**Problem requirements:** Give, as a bare number, the count of lines below that contain "uses".
--*--
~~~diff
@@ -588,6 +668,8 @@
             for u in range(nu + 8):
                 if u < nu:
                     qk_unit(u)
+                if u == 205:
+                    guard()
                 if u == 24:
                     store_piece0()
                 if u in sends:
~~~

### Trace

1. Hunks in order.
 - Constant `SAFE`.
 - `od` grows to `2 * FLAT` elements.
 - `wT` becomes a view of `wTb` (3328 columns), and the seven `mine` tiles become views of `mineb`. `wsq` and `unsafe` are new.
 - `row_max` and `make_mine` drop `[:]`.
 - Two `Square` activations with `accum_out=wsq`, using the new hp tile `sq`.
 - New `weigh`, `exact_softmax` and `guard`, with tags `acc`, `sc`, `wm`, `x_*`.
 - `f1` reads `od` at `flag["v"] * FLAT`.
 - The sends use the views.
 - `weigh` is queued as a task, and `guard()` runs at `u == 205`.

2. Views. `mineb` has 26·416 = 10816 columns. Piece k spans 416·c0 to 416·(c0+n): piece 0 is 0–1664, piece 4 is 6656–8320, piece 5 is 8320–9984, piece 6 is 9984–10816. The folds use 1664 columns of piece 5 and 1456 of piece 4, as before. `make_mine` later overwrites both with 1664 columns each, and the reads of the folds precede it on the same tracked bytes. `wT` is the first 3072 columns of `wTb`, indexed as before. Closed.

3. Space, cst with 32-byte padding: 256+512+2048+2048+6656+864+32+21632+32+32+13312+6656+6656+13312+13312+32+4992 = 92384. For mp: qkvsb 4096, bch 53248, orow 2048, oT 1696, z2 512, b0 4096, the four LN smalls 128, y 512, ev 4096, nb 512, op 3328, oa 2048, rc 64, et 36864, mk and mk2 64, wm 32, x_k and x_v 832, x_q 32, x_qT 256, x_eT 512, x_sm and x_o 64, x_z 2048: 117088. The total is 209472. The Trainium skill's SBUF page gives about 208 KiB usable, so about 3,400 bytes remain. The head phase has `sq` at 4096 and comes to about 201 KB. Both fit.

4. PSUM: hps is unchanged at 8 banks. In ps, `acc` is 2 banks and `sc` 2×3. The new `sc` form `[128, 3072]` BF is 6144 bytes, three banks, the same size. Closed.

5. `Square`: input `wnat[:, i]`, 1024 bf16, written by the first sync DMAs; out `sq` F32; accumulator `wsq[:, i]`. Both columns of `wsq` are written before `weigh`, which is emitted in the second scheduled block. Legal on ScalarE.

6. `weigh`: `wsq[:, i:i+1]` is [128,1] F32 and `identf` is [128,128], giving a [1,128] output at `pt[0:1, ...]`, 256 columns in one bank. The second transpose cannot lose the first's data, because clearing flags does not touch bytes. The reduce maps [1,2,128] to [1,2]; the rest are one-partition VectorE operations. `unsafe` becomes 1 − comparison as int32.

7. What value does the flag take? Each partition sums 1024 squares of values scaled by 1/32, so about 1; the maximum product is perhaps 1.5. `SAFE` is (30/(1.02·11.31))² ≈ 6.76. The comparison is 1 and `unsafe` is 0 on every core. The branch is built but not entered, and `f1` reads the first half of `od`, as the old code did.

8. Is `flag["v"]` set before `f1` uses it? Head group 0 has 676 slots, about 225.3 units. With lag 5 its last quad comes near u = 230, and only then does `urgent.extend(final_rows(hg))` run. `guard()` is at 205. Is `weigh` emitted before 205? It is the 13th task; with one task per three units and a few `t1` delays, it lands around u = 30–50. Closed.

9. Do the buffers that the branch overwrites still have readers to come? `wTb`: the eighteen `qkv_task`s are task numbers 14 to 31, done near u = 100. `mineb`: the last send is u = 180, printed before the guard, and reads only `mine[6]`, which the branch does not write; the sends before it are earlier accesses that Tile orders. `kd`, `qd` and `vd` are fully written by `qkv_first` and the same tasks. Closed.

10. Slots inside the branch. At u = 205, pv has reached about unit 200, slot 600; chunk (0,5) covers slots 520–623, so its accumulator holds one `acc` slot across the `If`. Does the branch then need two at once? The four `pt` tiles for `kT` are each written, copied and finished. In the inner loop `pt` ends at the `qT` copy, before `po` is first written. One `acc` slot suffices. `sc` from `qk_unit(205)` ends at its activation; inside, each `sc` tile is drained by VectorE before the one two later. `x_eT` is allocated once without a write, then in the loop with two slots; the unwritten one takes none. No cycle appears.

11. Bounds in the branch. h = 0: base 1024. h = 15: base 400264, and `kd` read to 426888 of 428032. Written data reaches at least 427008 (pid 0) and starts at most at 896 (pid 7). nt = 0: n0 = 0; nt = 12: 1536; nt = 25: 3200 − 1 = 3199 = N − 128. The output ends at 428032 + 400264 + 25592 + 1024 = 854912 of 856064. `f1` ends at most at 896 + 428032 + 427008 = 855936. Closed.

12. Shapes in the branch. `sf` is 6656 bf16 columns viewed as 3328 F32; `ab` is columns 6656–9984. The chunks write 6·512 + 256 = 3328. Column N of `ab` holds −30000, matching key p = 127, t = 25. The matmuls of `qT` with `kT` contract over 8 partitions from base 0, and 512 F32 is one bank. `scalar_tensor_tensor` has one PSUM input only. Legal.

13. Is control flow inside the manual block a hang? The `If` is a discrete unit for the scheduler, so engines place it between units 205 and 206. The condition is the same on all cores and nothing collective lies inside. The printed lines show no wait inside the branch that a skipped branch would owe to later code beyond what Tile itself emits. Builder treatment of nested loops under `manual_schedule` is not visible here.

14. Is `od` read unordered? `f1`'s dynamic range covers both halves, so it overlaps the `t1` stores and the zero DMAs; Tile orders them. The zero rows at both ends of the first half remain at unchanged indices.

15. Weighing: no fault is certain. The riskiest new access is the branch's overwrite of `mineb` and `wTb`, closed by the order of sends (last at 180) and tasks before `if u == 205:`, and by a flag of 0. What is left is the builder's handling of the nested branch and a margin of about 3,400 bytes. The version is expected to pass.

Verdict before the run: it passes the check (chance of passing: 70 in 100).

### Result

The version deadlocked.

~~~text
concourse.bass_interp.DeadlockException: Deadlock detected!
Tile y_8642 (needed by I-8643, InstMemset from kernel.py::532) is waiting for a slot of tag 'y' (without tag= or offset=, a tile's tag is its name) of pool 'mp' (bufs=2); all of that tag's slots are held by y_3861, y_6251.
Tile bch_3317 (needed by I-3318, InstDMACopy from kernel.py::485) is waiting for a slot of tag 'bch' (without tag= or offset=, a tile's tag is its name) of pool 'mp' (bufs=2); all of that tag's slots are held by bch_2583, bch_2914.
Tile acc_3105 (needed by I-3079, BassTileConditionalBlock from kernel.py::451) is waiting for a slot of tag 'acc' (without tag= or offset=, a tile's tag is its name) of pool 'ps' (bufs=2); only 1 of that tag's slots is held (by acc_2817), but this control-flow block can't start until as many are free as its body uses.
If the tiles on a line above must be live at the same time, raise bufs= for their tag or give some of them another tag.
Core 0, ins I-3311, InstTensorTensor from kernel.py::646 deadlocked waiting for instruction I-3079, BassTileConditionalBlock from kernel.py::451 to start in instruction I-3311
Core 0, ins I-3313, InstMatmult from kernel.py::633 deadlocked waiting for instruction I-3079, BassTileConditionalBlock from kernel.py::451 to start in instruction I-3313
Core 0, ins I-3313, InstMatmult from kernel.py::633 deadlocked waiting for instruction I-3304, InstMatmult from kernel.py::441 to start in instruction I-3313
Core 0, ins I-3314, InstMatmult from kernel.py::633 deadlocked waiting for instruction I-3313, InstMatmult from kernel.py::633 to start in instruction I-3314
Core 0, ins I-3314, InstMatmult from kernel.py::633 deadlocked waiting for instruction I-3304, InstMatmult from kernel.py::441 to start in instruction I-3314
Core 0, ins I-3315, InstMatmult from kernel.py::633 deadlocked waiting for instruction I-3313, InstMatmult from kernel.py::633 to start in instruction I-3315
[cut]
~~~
--*--
**Answer to this problem:** 2